The continually rising interest in functional polymers has introduced various novel delivery platforms, particularly in cancer immunotherapy. In this review, we have specifically explored the status of hydrogels in the administration of various immunotherapeutic agents. The low toxicity, biocompatibility, and biodegradability of hydrogels make this material an ideal subject for biomedical applications. Nevertheless, to make full use of its potential, hydrogels for immunotherapy must also exhibit high drug-loading capacities and flexible responses to multiple stimuli. Most of the agents used in immunotherapy have low solubility, low stability, and need sustained delivery, making hydrogels even more appealing.

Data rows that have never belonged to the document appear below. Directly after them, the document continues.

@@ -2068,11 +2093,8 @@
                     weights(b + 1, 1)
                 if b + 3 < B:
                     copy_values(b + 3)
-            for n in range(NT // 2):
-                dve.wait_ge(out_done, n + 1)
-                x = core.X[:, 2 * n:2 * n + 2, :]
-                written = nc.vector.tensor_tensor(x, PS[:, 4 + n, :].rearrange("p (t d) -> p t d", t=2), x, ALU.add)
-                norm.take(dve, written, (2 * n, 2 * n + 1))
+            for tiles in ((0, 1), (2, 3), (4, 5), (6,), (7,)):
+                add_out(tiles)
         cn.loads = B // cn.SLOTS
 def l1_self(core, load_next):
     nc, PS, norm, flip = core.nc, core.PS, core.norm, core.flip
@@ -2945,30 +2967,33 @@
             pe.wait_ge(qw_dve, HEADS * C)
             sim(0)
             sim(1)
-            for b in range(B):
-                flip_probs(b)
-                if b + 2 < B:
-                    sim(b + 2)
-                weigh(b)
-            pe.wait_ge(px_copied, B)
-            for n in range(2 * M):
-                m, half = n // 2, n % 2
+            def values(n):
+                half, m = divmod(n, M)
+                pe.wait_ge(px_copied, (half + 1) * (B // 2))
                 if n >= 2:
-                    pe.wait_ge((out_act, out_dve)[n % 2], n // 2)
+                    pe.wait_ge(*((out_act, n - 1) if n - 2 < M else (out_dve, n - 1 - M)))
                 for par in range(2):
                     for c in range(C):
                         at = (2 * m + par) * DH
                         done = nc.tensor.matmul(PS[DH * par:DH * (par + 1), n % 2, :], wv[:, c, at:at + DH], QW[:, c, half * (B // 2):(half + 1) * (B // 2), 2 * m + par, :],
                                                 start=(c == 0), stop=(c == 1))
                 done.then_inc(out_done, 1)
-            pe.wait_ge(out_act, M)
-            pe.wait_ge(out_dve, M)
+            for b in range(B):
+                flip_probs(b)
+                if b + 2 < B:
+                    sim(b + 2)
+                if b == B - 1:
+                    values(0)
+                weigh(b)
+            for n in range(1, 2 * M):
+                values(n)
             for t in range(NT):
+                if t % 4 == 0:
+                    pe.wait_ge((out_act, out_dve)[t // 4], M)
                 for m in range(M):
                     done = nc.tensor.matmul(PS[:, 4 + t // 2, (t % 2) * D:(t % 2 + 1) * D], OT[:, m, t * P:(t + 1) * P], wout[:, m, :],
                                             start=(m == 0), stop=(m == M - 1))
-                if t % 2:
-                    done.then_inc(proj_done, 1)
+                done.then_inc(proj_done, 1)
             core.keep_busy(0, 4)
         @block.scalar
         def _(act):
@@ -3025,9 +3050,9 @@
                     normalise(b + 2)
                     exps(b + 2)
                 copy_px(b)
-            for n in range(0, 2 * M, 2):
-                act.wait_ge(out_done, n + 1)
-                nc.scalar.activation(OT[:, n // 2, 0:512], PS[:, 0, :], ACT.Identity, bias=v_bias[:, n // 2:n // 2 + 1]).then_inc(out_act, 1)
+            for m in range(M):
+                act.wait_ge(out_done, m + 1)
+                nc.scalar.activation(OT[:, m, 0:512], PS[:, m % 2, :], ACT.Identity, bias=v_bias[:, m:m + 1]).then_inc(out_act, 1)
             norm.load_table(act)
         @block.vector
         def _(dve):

These unique advantages of hydrogel-based systems have inspired many researchers to develop local sustained release platforms for immunotherapeutic agents and overcome the many drawbacks of current immunotherapy methods, including systemic toxicity and limited efficacy. However, several critical considerations must be resolved before transferring these experimental results to clinical applications. First, the pharmacokinetics of therapeutic agents are relatively easily observed and explained in experimental environments, whereas biological interactions in vivo, especially in humans, make real-life analysis extremely difficult. Moreover, even though the short-term biocompatibility of hydrogels may be evaluated with animal models, animal models do not assure identical organ biocompatibility in humans [148]. Novel hydrogels must be carefully analyzed under appropriate experimental conditions before clinical application.

The demand for patient-specific immunotherapies is continually increasing following the recent improvements in cancer immunotherapy. Such an increase in demand by patients may indicate the increasing acceptance and approval of immunotherapy as a novel cancer therapy. Nevertheless, this also emphasizes the need to control the characteristics of therapeutic agents more precisely. Thus, a much more comprehensive investigation into the precise mechanisms and dynamics of cargo release from alternate hydrogels is needed to drive hydrogel-based delivery platforms toward clinical application. Nevertheless, current research in hydrogel and immunotherapy indicates the clinical success of highly controlled hydrogel-based therapies soon.

Declarations

Conflict of interest

The authors declare that they have no conflict of interest.

Ethical statement

There are no animal experiments involved in this work.